Billy read two of my favorite poems, “The Trouble with Poetry” and “The Lanyard.” He also read “Forgetfulness,” which is famous. He did not, however, read my all-time favorite, “The Introduction.” That’s OK, because I had my books with me and could sneak a peek at that one so it didn’t feel left out. Yes, I did stoop to the very corny action of reading along with him sometimes. It was interesting because sometimes he added a tiny word here and there or swapped words around. It gave me some good ideas for when I have my own reading someday. (Maybe I’ll invite my new friend Billy Collins when I do.)

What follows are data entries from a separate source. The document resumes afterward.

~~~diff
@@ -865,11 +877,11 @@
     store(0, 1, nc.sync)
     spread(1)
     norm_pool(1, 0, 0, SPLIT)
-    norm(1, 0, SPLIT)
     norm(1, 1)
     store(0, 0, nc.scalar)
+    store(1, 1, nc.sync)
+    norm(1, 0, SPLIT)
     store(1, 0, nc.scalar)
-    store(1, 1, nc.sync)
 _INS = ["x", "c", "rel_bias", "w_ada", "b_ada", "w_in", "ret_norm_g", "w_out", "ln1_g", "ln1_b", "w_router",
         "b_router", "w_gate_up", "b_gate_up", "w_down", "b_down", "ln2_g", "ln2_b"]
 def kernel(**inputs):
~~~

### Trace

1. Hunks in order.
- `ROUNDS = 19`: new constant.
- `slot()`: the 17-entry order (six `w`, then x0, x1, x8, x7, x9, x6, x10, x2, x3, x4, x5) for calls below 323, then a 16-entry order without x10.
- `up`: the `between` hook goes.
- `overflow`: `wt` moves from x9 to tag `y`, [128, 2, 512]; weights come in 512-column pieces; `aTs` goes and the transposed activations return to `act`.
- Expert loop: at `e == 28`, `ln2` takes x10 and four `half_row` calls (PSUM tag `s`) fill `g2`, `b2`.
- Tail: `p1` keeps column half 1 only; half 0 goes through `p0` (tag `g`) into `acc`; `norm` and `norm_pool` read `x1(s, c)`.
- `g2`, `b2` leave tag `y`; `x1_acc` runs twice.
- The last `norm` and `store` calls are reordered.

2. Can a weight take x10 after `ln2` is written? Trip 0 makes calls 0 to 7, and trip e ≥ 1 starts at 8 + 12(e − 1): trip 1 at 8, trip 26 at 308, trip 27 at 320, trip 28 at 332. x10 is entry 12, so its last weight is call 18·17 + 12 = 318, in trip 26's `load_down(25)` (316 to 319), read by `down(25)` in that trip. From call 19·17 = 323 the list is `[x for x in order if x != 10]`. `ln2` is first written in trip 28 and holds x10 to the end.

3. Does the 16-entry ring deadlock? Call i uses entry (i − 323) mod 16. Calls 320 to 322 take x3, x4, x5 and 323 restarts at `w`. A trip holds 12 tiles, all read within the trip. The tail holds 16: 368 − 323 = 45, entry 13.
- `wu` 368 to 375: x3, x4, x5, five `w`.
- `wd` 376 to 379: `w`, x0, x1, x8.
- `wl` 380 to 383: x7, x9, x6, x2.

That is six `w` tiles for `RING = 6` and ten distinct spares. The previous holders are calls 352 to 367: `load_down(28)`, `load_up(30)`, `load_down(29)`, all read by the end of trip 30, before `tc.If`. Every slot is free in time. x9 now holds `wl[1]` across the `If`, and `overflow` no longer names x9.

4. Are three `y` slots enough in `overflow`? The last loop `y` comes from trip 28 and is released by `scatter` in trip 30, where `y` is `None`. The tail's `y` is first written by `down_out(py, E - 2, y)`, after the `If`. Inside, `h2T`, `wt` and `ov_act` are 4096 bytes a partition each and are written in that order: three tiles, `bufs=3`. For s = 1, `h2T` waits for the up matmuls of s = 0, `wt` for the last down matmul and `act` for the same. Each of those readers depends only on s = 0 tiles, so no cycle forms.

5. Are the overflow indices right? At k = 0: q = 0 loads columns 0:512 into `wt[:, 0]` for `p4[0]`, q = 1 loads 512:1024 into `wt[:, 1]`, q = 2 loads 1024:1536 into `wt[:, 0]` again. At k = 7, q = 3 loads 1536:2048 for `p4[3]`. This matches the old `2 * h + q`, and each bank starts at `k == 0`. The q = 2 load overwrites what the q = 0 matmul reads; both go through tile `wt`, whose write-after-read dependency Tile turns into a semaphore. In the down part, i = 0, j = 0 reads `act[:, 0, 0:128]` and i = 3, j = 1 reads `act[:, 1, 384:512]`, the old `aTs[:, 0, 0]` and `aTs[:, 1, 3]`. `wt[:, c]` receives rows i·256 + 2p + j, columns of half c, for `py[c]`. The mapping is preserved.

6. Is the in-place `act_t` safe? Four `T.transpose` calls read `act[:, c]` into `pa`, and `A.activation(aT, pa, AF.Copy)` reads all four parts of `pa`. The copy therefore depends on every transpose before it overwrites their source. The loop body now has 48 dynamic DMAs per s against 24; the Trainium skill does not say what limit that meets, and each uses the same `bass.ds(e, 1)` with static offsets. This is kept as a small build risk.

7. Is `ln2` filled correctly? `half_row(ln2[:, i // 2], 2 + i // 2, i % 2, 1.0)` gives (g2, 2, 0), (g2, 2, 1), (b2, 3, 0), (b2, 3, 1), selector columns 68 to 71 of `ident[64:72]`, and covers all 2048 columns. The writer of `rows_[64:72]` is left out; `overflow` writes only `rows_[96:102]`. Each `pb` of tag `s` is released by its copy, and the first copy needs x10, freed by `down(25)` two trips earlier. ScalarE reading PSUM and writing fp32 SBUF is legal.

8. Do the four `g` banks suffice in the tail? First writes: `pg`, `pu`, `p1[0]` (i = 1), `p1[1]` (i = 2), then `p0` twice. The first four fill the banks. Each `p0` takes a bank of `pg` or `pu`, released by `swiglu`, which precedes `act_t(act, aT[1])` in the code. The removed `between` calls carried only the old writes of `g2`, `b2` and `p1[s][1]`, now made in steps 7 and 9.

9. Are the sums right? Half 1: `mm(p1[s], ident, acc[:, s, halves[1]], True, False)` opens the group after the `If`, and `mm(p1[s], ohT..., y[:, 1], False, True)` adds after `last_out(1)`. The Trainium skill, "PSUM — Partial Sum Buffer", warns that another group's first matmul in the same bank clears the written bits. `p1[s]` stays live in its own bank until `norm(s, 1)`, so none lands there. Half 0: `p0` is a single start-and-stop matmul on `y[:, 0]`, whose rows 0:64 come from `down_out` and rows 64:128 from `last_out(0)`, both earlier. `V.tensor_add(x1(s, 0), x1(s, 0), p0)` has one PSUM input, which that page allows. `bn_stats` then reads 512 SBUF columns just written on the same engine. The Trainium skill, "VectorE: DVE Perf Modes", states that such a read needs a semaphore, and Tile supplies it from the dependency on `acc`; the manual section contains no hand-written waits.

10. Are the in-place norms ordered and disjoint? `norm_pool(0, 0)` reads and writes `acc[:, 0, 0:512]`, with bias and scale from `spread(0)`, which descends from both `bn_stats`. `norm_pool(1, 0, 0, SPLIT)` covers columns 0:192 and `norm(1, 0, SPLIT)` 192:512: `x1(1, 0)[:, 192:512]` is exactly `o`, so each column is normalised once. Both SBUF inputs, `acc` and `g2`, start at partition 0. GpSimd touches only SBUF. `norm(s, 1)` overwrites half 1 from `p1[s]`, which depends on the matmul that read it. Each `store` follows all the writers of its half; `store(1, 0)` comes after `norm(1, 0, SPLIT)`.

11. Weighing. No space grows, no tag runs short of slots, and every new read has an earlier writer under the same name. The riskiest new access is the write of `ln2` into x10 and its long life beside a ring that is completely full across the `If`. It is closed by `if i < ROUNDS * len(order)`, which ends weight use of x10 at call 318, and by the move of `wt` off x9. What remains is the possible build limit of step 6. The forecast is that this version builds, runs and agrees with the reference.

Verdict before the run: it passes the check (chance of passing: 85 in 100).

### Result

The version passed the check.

So after it was over I got all ready to race up there and get a signature and a handshake—only all those students weren’t so dumb after all and had already bought their books and made a really long line. I looked at that line and decided that my books probably didn’t need a signature after all. In the end, Billy had to make do with a friendly wave from me and not the precious advice I had planned for him after all. I think he’ll get over it.

But our fantastic outing was not done—no, not at all. Because we were on BYU campus, one of my most favorite places on earth. Of COURSE we had to visit the bookstore to see if Angela’s book was in (not yet but soon!) and to buy chocolate-covered almonds (oops). And of COURSE we had to eat in the Cougareat, which bears no resemblance at all to the Cougareat I remember but that doesn’t matter since back then I could never afford to eat there anyway. So Ang and I sat there and tried to feel the intellectual vibes. I don’t know if we were pretending we were students or faculty (both of which we would enjoy), but it didn’t matter. We were there and I had my Navajo taco and all was right with the world.

I returned very happy and very tired from my big day. Poor husband had to be subjected to his own Billy Collins reading that night but he survived the ordeal very well. That’s the thing about Billy Collins—everyone can enjoy him. I hope my poetry can bring people joy like that, too.

P.S. I'm told that if you click on every single link in this post, after 30 days you'll get a check in the mail for $2000. But if you don't, a yak will dig up your tulip bulbs and your youngest child will forget he is toilet trained. I'm just passing along what I heard.